Go to the bottom of the page for the latest update and current SDR Status.
The rest of this is how I essentially got to where I am today with the SDR-1000s.
See the Flex-Radio Website!
Emphasis on the high bands (902 thru 10 GHz) had been a priority here at ARS KMØT for the last few years. The low bands were in pretty good shape, so not much other than standard maintenance was needed there. However, improvements to the microwave station for the high bands have been a main focus with lots of options considered along the way.
Initial operations using a FT-100D as my 144 MHz IF for the high bands worked just fine, however it became apparent unless everyone (including myself) was on a phase locked frequency reference, then finding signals were always a bit of a struggle.
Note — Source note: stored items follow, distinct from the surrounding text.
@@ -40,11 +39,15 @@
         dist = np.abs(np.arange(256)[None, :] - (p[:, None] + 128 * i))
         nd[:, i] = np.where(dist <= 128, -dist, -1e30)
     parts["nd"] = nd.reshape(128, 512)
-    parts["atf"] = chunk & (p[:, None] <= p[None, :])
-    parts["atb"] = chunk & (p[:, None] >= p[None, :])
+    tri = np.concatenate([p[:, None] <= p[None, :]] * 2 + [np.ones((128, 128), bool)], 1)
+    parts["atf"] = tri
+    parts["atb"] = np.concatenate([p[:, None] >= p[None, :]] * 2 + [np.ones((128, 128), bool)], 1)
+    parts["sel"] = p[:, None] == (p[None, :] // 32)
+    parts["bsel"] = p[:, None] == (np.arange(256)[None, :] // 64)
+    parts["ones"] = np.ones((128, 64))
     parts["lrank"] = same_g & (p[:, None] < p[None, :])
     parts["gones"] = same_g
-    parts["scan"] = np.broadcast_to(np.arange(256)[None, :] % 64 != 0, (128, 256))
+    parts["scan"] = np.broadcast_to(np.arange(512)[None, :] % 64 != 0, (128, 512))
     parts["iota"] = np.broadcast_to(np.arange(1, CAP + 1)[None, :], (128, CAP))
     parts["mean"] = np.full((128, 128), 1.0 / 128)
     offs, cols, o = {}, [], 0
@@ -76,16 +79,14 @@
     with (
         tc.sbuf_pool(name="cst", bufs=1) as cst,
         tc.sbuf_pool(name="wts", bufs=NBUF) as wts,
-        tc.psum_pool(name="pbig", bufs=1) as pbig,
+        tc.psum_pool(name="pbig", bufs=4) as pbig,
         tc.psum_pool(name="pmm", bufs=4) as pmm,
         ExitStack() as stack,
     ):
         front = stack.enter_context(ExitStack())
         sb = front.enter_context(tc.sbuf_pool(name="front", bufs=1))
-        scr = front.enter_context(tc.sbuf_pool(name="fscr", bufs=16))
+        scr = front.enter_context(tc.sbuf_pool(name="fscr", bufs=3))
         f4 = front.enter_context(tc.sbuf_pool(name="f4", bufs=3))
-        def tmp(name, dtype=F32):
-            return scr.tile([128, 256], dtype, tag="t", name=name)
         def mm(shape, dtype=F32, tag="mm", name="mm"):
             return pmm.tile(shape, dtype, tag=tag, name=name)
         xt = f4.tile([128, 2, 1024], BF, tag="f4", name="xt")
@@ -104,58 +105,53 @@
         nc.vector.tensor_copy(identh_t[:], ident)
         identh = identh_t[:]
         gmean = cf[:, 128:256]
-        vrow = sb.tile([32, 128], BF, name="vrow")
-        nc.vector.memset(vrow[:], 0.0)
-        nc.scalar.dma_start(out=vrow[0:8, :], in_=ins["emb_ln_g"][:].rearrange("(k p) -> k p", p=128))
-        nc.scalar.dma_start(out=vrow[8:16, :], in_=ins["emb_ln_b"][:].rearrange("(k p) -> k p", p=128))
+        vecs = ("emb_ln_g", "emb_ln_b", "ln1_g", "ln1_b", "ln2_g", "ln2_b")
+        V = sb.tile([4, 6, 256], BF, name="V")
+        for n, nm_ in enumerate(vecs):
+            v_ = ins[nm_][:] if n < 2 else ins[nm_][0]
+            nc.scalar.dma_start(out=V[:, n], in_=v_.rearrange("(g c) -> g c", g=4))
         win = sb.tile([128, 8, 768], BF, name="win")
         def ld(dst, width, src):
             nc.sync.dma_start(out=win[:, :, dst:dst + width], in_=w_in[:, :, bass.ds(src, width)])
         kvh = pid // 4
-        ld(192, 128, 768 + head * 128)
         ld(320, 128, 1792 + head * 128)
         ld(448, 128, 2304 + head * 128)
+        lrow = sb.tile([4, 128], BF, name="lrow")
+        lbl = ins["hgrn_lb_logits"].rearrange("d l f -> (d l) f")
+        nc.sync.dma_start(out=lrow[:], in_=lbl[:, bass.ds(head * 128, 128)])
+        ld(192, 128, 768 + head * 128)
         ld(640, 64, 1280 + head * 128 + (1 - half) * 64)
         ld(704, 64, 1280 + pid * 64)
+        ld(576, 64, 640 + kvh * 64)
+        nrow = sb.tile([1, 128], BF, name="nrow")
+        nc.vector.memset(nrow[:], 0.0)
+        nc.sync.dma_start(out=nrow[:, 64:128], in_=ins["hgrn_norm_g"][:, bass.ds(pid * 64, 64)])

In order to maximize microwave QSOs during the various contests, a visual representation of the band would be ideal in helping eliminating one of the variables of making a microwave QSO. The Icom 756 series of radios with the "bandscope" seemed to be the ideal candidate for driving the microwave equipment.
Signal from Al - WØPUF - DN84 on 10 GHz Rainscatter - Note the low resolution...
In 2002, I started using an Icom 756 Pro II as my IF radio at 28 MHz. I used that to drive a SSB Electronics LT2S 144 MHz transverter. That in turn was used to drive the microwave transverters. It was immediately evident that the bandscope was useful, but not all that sensitive. Fairly good signals on the microwave bands needed to be present in order to make good use of the bandscope.
However, this setup came to be very handy and fairly enjoyable for microwave use. Aside from the bandscope sensitivity and other operating quirks of the 756 Pro II, it was the best I could do at that point. See the Original write-up on the Icom 756 Pro II interfacing for details on this setup.
Central States VHF Society Convention - Dallas 2001
I met Ken - K5UHF from his roving expedition up here during the June VHF 2001 Contest. Ken and I had a good time working each other as he roved from North Dakota on his way back to Texas. Later on, we met up at the CSVHFS Convention in Dallas that July.
At the convention, Ken invited me to have dinner with him one night. That's where I got the opportunity to meet Gerald, AC5OG. Discussion over dinner was of Gerald's software defined radio project. Now, I was an electrical engineer by schooling, and grew up in a digital world, but boy I was blown away by the talk of the radio's architecture and technical details. However, the main question I had at the time for Gerald was "can you do a bandscope?" As I indicated I wanted to use the radio for an IF on the VHF bands and be able to see the signals. Gerald indicated at the time that it should not be a problem, "its just software!"
Over the next few years, I looked over Gerald's "SDR" and waited for it to get to a state where I thought I was ready to try it out and use it as an IF radio. Well, here we are in the year 2005 and the SDR-1000 is ready to go!
Initial SDR-1000 Implementation - late 2004
In October or so of 2004, I got my SDR-1000 from Flex Radio. I also got a new computer to run the SDR. I wanted something that was not going to take up a bunch of room in the shack, so I looked into a Shuttle XPS system. Its a nice computer for sure, small, compact and fairly quiet.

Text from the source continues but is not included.